Shenandoahs in Autumn

Our_Research

Insect and Plant Phenology:                                                     

     Ecologists generally assume that plant phenology - the timing of plant growth, flowering, leaf loss and other important life-history processes - is principally driven by abiotic factors such as day length and temperature.  Data from our research support the hypothesis that insect herbivory generates substantial variation in plant phenology, particularly autumn foliar senescence.  Our lab is examining how insects may both advance and delay plant senescence processes, resulting in variability in the vibrancy and duration of autumn leaf colors.  This work is part of a larger project to document changes in the diversity and phenology of plant and herbivore communities with climate change.  
                                                                                                                    

Insects and Nitrogen-fixing Plants

    Mutualisms between plants and nitrogen-fixing rhizobia bacteria increase plant nitrogen and promote plant growth, but they also may alter secondary plant biochemical pathways with consequences for herbivores.  Conversely, secondary biochemical pathways may dictate a plant’s ability to form mutualism with rhizobia. Our lab is examining how variation in alkaloid defenses in species of wild indigo (Baptisia) is altered by rhizobial nodulation.  Legumes like wild indigo also exude flavonoid compounds from their roots to which rhizobia respond by initiating formation of the nodules necessary to support the plant-bacteria symbiosis.  As with alkaloids, flavonoid profiles vary among Baptisia species, and identity and concentration of flavonoids in root exudates drive patterns of rhizobia host-specificity and gene expression.  In collaboration with Dr. Peter Van Zandt at Birmingham Southern College, our lab is examining patterns of herbivory and flavonoid production to determine if herbivore-damaged plants increase root nodulation and, subsequently, expression of toxic alkaloids.  

Canopy Insect Communities:

     As a result of large differences in plant diversity and morphology and in abiotic regimes, tropical tree canopies have substantially different architecture, phenology, and resource availability than temperate canopies.  This suggests that while tropical canopies show vertical stratification and differentiation of insect communities, temperate canopies, on the other hand, should show less stratification - their faunas may be subsets of the understory community. Research in our lab investigates patterns of diversity and stratification in insect communities in both tropical and temperate forests. 
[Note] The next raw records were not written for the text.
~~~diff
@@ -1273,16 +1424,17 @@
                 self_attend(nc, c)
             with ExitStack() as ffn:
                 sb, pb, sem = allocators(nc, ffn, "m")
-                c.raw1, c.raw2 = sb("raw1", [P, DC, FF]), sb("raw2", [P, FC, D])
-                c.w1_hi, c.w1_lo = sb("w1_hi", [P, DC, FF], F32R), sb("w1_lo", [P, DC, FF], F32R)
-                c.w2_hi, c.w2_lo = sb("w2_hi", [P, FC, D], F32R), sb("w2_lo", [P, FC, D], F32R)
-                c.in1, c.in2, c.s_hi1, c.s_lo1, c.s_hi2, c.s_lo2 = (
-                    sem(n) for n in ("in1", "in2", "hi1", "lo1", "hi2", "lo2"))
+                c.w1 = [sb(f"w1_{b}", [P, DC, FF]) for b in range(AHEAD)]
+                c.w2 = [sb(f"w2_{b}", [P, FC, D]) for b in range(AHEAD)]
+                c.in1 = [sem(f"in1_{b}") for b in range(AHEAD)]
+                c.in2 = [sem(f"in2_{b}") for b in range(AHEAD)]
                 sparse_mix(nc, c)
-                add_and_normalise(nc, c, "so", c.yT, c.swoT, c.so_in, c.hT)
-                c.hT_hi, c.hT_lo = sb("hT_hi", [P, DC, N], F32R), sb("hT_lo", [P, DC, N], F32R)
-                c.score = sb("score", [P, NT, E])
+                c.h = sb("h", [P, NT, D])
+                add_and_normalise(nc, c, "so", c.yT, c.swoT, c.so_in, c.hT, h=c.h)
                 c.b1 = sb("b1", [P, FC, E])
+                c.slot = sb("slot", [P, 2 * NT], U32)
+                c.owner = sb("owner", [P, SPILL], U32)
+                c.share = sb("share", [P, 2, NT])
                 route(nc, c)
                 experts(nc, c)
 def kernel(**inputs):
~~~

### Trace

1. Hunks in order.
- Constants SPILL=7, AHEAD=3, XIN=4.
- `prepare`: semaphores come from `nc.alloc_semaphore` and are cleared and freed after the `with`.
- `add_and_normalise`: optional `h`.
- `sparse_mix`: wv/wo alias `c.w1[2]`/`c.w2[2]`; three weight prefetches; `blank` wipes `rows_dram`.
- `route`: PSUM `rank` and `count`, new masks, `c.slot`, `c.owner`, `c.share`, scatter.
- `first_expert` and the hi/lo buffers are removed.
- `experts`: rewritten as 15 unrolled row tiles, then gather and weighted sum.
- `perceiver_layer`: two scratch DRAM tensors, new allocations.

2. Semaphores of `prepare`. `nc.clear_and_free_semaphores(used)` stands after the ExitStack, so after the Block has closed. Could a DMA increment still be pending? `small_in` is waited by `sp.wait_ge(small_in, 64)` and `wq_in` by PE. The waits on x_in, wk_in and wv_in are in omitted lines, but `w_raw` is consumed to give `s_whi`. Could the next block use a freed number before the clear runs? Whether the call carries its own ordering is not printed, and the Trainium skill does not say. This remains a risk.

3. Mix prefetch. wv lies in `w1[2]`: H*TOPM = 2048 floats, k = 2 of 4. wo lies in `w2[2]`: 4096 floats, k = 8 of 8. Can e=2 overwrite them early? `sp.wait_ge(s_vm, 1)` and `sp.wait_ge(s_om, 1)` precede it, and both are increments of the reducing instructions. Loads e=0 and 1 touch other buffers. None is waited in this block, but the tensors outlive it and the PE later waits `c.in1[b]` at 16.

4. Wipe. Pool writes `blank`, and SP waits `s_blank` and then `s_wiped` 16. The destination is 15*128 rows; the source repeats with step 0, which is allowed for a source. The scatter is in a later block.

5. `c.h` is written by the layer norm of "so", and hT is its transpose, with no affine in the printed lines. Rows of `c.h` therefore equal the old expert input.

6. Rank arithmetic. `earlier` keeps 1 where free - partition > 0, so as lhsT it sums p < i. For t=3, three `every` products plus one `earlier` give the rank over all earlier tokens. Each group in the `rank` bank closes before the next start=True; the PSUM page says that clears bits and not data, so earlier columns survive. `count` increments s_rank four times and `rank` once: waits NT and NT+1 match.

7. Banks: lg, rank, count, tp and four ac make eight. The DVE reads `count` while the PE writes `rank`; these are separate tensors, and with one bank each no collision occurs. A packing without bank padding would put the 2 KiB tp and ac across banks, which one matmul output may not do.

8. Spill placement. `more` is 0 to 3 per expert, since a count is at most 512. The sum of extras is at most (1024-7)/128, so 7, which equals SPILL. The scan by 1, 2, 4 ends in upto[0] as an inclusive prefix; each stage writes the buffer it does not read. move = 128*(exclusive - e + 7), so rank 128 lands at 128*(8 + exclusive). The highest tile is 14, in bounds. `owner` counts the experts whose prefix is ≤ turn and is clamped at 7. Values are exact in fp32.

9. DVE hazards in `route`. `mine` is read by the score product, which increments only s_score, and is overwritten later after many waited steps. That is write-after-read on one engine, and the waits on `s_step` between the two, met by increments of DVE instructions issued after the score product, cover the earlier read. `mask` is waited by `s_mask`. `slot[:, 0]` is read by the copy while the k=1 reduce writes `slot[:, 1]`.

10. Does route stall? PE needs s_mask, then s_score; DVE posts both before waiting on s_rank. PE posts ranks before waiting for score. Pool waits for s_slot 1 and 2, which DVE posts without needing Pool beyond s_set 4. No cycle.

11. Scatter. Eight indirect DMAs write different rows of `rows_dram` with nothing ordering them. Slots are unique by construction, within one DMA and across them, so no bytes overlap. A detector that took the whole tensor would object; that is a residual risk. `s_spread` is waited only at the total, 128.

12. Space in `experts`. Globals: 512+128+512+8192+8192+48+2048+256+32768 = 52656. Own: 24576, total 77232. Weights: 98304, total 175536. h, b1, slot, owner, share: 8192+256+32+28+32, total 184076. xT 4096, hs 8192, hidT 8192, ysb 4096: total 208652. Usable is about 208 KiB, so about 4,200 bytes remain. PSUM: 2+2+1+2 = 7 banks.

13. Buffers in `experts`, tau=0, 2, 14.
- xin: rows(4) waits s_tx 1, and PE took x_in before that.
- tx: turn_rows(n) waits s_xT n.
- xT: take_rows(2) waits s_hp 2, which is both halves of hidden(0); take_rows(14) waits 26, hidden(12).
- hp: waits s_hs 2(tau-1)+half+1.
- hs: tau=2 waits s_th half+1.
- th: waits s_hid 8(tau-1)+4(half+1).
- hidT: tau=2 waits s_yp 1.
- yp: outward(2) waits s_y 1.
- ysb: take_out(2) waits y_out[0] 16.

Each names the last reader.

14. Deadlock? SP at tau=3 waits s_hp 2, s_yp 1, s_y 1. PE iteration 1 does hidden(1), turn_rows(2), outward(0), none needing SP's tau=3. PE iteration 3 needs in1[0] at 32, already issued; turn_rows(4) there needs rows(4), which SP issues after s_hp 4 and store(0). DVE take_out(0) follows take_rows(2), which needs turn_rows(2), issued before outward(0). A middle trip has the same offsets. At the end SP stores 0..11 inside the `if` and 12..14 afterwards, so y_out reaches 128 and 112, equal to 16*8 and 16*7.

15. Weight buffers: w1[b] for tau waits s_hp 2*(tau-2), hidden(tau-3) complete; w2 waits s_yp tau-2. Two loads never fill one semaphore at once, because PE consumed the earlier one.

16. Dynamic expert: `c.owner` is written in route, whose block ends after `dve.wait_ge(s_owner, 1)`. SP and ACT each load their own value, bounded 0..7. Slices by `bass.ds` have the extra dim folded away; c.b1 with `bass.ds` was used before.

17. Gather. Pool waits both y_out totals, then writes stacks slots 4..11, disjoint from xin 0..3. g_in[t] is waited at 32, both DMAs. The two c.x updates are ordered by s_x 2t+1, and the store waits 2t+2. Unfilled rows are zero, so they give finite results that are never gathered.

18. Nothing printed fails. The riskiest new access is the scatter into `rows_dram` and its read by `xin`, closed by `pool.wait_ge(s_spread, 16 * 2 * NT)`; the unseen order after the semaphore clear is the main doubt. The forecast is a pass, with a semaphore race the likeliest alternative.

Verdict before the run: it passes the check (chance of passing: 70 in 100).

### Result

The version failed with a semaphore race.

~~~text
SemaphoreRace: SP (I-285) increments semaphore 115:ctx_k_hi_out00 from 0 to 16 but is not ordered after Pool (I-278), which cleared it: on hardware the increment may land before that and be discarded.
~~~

Forest Sustainability and Insect Diversity:

     “Sustainable harvesting” is a buzz word in forestry and commercially marketed timber products.  Yet, few studies document if harvest practices are truly sustainable over the lifetime of a forest – more than 100 years!  This is the objective of our replicated before/after, control/impact experiment, The Missouri Forest Ecosystem Project (MOFEP).  Its long term goal is to compare the sustainability of different types of logging by studying biodiversity, coordinated changes in biogeochemical processes, and forest recovery.  As a part of the broader MOFEP experiment, Dr. Robert Marquis at UM-St. Louis is investigating the influence of timber harvest regimes on oak insect herbivores, and members of our lab have collaborated with Dr. Marquis on this research for more than a decade.  Our portion of the MOFEP project is unique in several respects.  First, we examine the impact of disturbance at the landscape scale: that is, we ask “how do insects within intact portions of disturbed landscapes respond?”  Furthermore, we examine the effects of disturbance on larval life-stages rather than charismatic adult Lepidoptera.  The impacts of disturbance on larval stages are important because it is in this stage that Lepidoptera cause the most damage to trees and potentially reduce the rate at which forests recover after logging.  To date, our results suggest that the negative impacts of both selective logging and clear-cutting on Lepidoptera diversity are temporally delayed, mitigated by previous disturbance and site management history, highly localized in their effects, exacerbated by impacts of disturbance on higher trophic levels, and likely to increase with harvesting cycles less than 100 years.  

Invertebrate Conservation:

     In addition to our main research objectives, our lab has a mandate to promote the conservation of Virginia's native invertebrates.  To that end, we have undertaken investigations of a wide range of invertebrates, including mosquitoes (Diptera: Culicidae), dragonflies and damselflies (Odonata), the Zebra Swallowtail (Eurytides marcellus), and, most recently, fireflies (Coleoptera: Lampyridae) and their gastropod and annelid prey. These projects have been funded in part by the Virginia Academy of Science and the Washington Biologists' Field Club.  For more information on these projects, contact Dr. Forkner.

Forensic Entomology:


     The goal of our medico-criminal entomology research is to quantify the range and variability of arrival times at corpses for forensically important Coleoptera, to identify habitat preferences for the dominant necrophagous Coleoptera species encountered, and to determine the degree to which insect and vertebrate corpse scavengers distribute evidence within a location and how this varies over time (i.e., establish degree of surface scatter and spatial extent of a death scene for evidence collection).  An additional long term goal of our lab is to establish a database of DNA barcodes for forensically important Virginia insects. This work is accomplished with the assistance and support of the Fairfax Police Department and the GMU Forensics program.